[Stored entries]
•••

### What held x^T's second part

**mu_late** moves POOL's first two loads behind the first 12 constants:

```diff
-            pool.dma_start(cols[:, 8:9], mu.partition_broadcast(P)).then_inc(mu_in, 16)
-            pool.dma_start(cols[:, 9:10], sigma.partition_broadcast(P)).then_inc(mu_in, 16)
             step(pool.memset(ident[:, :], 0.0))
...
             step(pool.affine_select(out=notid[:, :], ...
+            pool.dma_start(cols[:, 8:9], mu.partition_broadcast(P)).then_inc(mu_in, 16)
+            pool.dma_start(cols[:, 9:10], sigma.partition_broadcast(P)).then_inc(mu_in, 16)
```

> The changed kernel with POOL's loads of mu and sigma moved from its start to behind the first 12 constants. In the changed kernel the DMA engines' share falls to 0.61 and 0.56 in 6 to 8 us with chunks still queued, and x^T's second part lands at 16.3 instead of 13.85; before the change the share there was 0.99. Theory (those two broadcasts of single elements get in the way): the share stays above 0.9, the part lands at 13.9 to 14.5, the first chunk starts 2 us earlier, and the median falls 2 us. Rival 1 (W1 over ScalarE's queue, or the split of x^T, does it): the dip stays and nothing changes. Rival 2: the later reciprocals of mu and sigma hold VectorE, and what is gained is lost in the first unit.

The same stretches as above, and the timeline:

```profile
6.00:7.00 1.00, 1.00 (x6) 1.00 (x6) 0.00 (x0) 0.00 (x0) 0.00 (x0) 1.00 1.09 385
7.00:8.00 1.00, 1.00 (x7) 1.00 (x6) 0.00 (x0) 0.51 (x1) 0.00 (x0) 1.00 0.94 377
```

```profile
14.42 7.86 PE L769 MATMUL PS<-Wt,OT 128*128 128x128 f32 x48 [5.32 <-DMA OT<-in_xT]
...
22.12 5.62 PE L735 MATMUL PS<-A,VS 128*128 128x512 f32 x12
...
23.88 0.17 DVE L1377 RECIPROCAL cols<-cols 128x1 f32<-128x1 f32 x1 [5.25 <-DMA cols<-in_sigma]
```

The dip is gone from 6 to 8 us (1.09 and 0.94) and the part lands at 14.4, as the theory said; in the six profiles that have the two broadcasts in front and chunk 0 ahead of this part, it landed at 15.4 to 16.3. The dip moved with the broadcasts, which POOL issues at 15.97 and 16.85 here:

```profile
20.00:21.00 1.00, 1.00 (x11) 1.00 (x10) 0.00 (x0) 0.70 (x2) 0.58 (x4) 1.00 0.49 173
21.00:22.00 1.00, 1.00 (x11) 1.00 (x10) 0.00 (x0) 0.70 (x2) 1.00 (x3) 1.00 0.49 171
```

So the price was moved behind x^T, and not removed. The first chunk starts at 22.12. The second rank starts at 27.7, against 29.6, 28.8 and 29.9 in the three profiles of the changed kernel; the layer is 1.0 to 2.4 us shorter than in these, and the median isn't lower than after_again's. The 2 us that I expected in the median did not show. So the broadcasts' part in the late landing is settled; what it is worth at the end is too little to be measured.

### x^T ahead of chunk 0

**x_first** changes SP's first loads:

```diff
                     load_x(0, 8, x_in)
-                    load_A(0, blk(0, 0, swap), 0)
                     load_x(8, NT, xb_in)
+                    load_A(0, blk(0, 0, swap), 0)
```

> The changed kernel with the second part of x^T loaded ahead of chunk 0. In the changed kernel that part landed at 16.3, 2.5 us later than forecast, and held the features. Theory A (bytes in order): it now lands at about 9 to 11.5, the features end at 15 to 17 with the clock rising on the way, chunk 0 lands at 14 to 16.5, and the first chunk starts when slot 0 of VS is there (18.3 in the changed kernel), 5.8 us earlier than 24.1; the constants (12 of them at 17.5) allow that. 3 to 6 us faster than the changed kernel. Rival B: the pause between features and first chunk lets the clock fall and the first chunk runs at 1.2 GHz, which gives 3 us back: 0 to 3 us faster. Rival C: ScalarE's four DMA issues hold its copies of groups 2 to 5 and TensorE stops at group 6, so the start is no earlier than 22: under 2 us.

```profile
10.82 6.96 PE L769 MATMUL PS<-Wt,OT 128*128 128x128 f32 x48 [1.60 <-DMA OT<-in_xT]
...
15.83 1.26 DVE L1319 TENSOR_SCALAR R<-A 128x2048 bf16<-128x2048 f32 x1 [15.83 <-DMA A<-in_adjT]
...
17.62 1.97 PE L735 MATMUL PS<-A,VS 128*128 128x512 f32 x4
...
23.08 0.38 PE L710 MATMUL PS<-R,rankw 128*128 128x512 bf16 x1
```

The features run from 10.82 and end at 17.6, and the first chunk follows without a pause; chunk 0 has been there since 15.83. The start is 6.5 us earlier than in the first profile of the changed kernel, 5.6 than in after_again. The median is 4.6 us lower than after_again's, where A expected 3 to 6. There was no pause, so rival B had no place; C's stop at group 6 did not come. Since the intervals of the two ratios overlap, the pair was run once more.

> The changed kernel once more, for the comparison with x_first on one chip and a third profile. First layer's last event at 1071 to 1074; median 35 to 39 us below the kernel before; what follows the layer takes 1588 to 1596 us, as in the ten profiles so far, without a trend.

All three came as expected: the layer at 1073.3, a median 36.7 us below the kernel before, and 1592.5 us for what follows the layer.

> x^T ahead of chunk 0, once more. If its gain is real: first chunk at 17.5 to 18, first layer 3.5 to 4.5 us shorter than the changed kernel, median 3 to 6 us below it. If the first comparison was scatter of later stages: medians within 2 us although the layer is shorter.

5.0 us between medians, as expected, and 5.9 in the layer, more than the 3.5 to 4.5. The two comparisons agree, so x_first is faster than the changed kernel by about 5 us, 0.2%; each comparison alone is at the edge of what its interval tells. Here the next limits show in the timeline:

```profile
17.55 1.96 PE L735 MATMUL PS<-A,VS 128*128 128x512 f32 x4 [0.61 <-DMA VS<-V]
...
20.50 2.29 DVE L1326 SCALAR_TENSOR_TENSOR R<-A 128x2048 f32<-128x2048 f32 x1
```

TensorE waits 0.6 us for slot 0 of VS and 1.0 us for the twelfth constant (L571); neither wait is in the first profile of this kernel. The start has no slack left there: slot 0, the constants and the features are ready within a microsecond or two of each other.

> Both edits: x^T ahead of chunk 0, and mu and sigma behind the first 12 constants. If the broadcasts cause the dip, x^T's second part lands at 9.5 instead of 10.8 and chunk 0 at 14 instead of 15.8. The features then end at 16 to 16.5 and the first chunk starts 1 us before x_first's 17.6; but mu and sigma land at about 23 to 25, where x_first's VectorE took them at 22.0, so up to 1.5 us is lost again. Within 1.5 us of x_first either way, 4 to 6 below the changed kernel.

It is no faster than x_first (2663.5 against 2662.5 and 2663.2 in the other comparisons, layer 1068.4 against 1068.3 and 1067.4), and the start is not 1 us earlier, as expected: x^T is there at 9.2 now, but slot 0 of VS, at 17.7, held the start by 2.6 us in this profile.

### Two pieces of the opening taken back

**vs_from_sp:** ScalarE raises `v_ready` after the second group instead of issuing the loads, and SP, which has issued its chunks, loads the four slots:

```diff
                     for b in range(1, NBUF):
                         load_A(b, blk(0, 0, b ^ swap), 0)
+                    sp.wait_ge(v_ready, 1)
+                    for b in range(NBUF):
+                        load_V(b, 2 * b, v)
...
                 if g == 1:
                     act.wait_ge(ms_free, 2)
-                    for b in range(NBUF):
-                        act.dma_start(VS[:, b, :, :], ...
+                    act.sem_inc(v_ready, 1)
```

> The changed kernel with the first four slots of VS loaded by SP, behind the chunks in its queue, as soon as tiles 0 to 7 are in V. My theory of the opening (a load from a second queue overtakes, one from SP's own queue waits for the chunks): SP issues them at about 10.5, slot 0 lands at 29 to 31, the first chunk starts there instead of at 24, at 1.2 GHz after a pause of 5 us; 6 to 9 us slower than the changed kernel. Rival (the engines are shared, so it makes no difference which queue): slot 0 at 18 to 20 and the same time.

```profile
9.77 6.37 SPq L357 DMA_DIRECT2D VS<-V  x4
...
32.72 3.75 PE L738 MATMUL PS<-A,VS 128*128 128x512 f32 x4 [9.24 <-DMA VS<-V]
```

•••

:: Task goal ::
Line count for the string "below": work it out from the records above and reply with the number alone.

:: Completed task ::
4